In the 'hat' function problem, the cubic polynomial is used to smooth out the sharpness at \(x=1\), ensuring the function and its derivative transition seamlessly across joined intervals. Choosing the right coefficients \(a, b, c,\) and \(d\) is key, as they control the exact shape and position of the cubic curve.
Cubic polynomials are a staple in graphics programming, simulations, and wherever smooth physical or abstract flows are critical.

Function Plotting

Plotting functions visually represent mathematical functions to provide insight into their behavior and characteristics. It is an essential tool in mathematics and science for understanding function properties like continuity, differentiability, and smoothness.

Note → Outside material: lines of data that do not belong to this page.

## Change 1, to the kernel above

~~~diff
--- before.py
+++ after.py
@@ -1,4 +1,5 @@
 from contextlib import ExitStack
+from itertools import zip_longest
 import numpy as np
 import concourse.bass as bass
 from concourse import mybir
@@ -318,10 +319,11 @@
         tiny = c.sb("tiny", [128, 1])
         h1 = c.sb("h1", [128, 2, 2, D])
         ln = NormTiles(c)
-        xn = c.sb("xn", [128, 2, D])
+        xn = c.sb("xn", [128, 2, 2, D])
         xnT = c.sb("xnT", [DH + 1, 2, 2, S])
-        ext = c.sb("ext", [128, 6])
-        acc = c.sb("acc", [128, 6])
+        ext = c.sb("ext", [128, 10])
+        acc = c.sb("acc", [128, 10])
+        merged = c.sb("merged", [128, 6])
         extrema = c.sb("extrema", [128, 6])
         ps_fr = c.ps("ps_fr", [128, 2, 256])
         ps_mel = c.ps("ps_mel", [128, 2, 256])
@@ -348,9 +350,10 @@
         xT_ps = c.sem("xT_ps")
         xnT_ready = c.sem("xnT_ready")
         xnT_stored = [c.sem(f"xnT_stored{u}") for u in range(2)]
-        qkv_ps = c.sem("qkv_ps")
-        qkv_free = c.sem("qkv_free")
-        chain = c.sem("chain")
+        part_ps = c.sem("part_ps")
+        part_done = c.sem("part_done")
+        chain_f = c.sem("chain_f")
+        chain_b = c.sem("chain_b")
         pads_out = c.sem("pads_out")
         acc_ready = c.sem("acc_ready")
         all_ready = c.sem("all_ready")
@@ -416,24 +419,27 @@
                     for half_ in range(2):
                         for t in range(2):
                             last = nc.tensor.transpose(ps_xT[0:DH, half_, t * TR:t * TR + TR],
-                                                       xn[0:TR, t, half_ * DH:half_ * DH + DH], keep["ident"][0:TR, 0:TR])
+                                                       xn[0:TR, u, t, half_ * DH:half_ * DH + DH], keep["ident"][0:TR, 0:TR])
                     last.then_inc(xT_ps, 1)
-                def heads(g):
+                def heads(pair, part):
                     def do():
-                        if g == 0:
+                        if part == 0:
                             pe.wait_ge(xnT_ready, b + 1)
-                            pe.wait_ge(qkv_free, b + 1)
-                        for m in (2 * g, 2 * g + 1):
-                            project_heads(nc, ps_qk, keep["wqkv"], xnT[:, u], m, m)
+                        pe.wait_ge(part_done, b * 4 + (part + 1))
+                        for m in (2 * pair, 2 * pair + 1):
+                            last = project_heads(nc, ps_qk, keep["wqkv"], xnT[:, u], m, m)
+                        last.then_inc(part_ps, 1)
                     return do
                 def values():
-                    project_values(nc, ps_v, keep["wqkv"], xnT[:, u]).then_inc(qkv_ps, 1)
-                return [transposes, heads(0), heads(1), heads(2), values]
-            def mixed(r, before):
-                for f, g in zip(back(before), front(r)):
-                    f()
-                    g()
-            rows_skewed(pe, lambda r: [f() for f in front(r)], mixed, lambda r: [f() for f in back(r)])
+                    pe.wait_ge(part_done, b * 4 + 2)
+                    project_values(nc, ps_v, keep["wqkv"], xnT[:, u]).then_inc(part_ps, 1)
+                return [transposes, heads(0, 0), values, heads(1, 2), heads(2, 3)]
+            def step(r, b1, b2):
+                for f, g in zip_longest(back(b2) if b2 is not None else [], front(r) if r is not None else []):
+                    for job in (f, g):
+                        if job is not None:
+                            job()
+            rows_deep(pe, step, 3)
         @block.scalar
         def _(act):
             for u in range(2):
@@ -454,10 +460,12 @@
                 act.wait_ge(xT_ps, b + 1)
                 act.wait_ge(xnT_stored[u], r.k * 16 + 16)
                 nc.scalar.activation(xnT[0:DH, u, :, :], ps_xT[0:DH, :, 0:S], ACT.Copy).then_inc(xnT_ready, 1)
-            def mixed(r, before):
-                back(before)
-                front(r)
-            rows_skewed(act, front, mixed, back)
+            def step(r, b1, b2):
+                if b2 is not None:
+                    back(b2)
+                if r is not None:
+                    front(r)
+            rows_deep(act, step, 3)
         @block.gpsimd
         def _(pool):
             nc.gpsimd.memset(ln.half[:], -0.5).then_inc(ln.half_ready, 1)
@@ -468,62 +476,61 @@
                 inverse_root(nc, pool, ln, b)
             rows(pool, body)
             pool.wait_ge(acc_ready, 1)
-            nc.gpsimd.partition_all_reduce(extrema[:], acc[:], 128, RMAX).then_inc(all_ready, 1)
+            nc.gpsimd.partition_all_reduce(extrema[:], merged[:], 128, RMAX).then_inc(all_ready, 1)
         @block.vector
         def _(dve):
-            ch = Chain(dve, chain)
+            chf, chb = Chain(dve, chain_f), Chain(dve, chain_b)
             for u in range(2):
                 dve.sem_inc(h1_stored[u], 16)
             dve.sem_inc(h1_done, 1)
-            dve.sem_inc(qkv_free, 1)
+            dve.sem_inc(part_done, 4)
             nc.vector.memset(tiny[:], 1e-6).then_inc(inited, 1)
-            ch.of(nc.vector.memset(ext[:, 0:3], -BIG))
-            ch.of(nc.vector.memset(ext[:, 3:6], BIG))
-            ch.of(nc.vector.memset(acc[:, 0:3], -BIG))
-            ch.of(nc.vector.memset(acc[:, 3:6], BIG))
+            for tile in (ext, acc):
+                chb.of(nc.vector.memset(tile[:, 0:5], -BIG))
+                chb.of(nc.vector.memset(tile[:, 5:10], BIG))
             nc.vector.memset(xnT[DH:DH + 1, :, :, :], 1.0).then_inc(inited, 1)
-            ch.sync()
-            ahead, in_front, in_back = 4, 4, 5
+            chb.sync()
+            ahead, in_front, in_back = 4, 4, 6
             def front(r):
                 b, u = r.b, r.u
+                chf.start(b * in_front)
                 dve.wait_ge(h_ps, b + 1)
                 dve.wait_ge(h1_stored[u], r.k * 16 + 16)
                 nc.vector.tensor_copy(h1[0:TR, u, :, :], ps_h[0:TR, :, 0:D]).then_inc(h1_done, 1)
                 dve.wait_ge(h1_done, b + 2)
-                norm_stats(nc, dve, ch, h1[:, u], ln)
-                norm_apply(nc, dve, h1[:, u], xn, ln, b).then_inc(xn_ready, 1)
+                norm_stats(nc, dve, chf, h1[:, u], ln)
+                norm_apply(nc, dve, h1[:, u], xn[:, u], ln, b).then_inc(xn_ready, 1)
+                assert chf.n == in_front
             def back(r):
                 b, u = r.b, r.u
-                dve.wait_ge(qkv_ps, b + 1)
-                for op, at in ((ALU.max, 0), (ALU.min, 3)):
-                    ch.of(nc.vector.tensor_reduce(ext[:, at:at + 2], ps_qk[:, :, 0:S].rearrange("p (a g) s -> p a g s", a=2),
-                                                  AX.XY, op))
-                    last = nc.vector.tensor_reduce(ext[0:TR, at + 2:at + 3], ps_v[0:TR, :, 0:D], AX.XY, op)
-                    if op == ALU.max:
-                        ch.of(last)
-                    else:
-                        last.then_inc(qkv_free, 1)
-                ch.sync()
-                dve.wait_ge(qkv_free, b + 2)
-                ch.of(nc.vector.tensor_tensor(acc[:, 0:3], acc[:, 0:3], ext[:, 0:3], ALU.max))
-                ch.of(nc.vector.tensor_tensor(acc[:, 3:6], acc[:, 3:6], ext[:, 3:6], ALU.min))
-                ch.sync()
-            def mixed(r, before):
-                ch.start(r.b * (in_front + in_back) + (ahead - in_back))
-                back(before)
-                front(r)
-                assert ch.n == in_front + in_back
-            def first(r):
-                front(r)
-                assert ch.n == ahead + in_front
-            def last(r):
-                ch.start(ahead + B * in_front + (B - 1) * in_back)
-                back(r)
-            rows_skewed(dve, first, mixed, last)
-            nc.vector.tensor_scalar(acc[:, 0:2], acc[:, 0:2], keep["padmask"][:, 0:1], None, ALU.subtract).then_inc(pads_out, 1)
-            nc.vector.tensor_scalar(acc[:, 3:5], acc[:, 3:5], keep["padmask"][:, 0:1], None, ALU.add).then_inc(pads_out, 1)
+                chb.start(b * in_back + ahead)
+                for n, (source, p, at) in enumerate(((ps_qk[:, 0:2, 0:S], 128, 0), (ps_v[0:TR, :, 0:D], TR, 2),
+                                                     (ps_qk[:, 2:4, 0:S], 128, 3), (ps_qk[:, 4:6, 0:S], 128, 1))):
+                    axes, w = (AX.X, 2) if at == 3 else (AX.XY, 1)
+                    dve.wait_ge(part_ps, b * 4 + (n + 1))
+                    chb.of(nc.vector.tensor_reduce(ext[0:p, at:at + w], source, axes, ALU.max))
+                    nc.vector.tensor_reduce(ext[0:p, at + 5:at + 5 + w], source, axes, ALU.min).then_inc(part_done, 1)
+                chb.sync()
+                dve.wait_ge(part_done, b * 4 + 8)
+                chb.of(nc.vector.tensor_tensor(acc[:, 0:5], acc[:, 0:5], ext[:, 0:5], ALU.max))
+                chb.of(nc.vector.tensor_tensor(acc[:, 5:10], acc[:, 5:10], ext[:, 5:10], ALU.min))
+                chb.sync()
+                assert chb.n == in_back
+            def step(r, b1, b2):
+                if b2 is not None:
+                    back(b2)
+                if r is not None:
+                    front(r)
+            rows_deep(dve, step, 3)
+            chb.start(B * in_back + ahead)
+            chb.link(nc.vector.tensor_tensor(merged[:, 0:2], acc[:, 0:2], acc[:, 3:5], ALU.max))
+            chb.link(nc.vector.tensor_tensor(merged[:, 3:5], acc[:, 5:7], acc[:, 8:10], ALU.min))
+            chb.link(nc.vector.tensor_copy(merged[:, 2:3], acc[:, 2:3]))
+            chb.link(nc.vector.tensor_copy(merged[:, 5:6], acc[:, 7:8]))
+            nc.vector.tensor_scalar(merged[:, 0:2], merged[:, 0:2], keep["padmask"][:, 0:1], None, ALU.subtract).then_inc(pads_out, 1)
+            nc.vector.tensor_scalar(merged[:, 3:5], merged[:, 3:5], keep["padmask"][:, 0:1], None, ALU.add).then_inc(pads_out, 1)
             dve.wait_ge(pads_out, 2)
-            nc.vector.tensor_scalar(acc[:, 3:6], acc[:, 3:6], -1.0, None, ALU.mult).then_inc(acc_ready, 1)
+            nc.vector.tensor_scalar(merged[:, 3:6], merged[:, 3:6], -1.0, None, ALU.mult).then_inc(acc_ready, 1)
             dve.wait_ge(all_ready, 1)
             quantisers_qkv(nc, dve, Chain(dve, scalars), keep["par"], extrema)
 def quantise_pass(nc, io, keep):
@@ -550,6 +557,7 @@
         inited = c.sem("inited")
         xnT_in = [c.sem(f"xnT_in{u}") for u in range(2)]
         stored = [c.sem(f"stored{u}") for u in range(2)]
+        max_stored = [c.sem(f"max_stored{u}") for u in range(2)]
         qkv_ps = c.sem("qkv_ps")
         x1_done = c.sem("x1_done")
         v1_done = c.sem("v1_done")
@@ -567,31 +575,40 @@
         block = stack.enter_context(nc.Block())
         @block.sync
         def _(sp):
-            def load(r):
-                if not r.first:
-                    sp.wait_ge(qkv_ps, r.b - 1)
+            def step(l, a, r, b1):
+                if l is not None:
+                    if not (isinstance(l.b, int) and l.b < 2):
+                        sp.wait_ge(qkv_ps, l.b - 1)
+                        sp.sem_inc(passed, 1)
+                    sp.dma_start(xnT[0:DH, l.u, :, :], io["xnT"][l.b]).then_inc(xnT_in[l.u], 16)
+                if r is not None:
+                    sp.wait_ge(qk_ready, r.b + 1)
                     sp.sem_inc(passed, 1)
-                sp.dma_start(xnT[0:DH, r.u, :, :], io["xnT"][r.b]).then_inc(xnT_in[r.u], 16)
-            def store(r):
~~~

• Using software like Python's Matplotlib, plotting a function involves defining the domain, calculating corresponding range values, and displaying these points on a grid.
• It helps visualize complex functions, confirming analytical solutions, or spotting errors in calculations.

For example, in our 'hat' function exercise, attention should be given to the transitions around \(x = 1\). This ensures the plot accurately presents how cubic smoothing transitions across the domains. A dense selection of \(x\) values ensures the graph reflects even the subtleties in curvature, providing a profound understanding of function smoothness. Plotting isn't just about drawing graphs; it's about clearly conveying function characteristics to support further analysis and insights.

Smoothing Techniques

Smoothing techniques refer to methods used to remove noise or sharp changes in data or functions. This is essential in creating more easily interpreted data, minimizing disruptions while retaining key trends and behaviors.

• In mathematical functions, smoothing often involves using polynomials, such as cubic polynomials, to alleviate abrupt changes or oscillations in the function or its derivatives.
• In our 'hat' function, the specific task was to smooth around \(x=1\) by replacing abrupt linear transitions with a cubic curve, achieving a smooth and continuous form.

These techniques are widely used in signal processing, data visualization, and computational sciences to ensure that the datasets or function descriptions still convey underlying trends despite potential noise or approximations. The art of smoothing is finding the balance between reducing noise and maintaining accuracy, ensuring that smoothing enhances clarity without misleading pesudo-trends.